Operating a robotic arm, prosthetic hand, or rehabilitation device is more challenging than it may seem. Picking up an egg requires precise force—too little and it slips, too much and it cracks.
For prosthetic users or stroke patients, this precision is difficult due to limited or absent visual and tactile feedback. Without sufficient sensory information, controlling movements accurately becomes much more difficult.
To address this, researchers have added cues like vibrations, sounds, and visual signals to replace missing sensations. Augmented sensory feedback can improve performance, but it requires extra equipment and cannot fully replicate natural limb sensation.
Seeking a simpler solution, Pierre Vassiliadis and Friedhelm Hummel at EPFL’s Neuro-X Institute, with Silvestro Micera and Solaiman Shokur, explored a different approach. Instead of restoring lost sensations, they tested whether the brain could learn better from feedback tied directly to successful actions.
Continuous feedback
“Most training methods only tell users whether they succeeded after completing a movement,” Vassiliadis explains. “However, a final score or success notification does not indicate which part of a complex movement caused the error.”
To address this limitation, researchers at EPFL developed a system that delivers performance feedback while the movement is taking place. Across five studies with 106 participants (including 18 stroke patients), participants tracked a moving target for seven seconds using a cursor controlled by a force sensor or biceps activation.

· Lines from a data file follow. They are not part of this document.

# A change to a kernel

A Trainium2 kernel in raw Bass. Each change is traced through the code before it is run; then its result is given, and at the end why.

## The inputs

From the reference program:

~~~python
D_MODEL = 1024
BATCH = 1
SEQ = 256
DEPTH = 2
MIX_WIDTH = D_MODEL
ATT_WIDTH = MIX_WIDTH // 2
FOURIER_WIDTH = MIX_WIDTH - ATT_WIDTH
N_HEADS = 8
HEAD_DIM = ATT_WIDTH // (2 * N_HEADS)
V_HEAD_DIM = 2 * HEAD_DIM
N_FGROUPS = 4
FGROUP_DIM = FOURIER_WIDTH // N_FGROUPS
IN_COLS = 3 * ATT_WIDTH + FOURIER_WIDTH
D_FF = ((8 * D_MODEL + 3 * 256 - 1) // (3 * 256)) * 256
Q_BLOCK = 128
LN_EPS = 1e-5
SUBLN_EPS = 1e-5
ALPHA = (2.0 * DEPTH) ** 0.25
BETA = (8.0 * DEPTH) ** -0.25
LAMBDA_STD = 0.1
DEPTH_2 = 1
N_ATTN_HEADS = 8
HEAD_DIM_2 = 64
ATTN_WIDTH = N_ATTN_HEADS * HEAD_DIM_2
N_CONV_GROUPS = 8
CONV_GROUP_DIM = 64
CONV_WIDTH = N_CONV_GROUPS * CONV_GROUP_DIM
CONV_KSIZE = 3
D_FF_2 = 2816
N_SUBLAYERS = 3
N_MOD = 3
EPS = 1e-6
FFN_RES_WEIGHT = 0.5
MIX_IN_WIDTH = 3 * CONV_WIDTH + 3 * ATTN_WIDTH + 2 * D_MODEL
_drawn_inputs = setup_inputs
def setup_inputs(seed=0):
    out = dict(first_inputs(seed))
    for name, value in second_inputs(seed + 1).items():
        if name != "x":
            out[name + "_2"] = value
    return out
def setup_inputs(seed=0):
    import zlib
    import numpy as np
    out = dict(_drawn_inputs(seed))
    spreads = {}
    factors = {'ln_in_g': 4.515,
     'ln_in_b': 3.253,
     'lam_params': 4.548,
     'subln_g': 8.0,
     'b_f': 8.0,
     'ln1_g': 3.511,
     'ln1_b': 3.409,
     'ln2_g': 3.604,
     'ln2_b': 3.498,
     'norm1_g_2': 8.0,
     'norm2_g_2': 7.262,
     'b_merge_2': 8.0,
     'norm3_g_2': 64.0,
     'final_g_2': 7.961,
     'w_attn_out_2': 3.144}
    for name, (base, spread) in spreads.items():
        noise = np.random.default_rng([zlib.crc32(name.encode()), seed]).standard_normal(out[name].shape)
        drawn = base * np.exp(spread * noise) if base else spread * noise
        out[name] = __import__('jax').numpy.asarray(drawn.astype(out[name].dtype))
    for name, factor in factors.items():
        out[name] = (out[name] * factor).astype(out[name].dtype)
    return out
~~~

During the task, the target changed color in real time based on performance—green for success and red for errors. As performance improved, the system automatically adjusted the feedback threshold to maintain an appropriate level of challenge and keep the information useful. In comparison experiments, the color changes were random, and participants were instructed to disregard them.

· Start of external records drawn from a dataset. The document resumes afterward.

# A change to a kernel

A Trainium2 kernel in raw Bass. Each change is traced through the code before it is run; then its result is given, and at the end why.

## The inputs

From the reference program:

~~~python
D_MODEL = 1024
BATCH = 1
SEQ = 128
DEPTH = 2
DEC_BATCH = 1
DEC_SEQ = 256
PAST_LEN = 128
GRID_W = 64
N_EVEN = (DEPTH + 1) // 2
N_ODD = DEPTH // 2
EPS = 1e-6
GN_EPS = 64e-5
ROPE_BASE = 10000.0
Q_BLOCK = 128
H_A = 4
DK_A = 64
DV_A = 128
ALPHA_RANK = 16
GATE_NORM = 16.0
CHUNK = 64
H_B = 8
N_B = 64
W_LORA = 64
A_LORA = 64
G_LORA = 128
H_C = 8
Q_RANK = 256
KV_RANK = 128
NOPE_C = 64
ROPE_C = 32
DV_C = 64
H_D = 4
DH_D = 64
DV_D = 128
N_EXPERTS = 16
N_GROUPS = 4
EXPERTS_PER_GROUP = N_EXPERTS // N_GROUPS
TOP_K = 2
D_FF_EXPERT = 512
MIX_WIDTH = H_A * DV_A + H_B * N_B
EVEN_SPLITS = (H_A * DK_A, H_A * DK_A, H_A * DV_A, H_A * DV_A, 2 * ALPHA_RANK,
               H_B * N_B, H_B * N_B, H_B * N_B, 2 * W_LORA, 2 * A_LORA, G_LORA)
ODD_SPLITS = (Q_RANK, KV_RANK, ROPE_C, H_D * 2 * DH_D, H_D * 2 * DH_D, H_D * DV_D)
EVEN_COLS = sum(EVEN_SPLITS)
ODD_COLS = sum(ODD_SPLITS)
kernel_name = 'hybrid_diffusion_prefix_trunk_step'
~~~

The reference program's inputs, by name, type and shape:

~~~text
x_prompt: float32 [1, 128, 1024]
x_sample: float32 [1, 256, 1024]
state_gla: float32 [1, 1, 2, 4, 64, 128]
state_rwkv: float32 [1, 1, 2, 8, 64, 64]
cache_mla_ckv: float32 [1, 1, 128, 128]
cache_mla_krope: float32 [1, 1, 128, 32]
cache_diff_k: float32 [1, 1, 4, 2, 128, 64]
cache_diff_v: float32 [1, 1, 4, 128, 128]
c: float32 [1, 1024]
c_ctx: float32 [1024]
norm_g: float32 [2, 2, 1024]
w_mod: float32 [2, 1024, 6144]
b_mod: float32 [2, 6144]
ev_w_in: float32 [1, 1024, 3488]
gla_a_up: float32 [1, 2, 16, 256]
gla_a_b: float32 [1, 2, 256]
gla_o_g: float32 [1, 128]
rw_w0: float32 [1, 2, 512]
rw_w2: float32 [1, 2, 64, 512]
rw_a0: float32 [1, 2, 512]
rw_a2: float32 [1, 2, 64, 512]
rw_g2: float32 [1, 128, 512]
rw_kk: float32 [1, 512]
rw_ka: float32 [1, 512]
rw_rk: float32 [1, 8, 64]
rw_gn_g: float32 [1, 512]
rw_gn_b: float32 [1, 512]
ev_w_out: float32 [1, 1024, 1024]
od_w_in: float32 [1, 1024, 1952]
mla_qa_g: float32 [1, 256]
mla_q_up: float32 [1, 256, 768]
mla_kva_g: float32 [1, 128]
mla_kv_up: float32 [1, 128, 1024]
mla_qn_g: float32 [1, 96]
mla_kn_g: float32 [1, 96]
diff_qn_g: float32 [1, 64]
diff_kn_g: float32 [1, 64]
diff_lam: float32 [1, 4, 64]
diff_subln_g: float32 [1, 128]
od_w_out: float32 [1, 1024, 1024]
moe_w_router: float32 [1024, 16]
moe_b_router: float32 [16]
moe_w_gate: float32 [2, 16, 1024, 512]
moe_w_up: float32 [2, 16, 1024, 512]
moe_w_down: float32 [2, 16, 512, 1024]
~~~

With fewer than 20 color-based trials, participants rapidly improved motor control, and the gains persisted even after feedback was removed.

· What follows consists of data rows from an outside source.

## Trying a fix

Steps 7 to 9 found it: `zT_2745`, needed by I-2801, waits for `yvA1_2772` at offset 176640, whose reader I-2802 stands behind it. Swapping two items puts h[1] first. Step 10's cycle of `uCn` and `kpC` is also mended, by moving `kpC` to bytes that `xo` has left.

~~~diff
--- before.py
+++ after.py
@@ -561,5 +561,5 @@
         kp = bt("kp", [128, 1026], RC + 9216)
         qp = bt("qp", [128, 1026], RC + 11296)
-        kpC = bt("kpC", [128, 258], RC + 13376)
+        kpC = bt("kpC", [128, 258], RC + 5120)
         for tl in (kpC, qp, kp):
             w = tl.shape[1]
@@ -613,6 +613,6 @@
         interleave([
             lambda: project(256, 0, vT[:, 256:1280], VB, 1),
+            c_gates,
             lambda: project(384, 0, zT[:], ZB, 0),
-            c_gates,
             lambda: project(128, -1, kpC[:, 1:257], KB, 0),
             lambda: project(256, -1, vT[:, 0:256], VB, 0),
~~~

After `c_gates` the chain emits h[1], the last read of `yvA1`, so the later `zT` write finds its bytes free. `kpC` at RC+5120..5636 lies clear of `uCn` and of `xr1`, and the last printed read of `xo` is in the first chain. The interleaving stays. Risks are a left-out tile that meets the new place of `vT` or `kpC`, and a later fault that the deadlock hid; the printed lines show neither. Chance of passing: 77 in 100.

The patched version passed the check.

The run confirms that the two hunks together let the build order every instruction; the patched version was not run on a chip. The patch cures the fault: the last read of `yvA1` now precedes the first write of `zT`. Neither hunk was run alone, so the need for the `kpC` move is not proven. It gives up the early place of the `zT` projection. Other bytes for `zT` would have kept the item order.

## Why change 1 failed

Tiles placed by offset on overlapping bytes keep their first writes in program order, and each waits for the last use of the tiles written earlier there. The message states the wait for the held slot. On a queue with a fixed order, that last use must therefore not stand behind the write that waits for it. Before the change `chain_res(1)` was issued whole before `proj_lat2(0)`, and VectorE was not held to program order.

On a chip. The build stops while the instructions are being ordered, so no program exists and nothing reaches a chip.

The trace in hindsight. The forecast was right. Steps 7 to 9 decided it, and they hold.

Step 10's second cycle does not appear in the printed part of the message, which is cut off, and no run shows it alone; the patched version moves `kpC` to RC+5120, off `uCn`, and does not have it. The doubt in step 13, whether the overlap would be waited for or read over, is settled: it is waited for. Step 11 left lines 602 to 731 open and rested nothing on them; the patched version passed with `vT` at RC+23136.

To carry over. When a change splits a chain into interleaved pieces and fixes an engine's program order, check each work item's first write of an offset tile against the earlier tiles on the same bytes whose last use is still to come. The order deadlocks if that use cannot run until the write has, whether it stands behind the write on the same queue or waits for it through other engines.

People Respond Differently To Training and Feedback
The color-based feedback proved most effective when other feedback was restricted. When participants saw the cursor only about one-third of the time, performance gains were roughly three times higher than with full visual feedback.
A similar result appeared in another experiment using a muscle-activity control system: reducing artificial touch feedback further amplified the benefits.
Stroke patients also showed improvements in low-vision conditions, although these gains did not last after training ended. Researchers attribute this to the brief training period and possible differences in how motor memories are formed following brain injury.
People varied in how strongly they benefited from the training. Higher reward sensitivity—a trait linked to the brain’s reward system—was associated with greater gains in both healthy participants and stroke patients, suggesting it may be possible to predict who will respond best to this approach.
The researchers also examined how information was exchanged between users and the interface. They found that real-time reinforcement helped make up for reduced moment-to-moment motor corrections when sensory input was limited. Instead of pushing users to try new strategies after errors, the color feedback reinforced and strengthened movements that were already successful.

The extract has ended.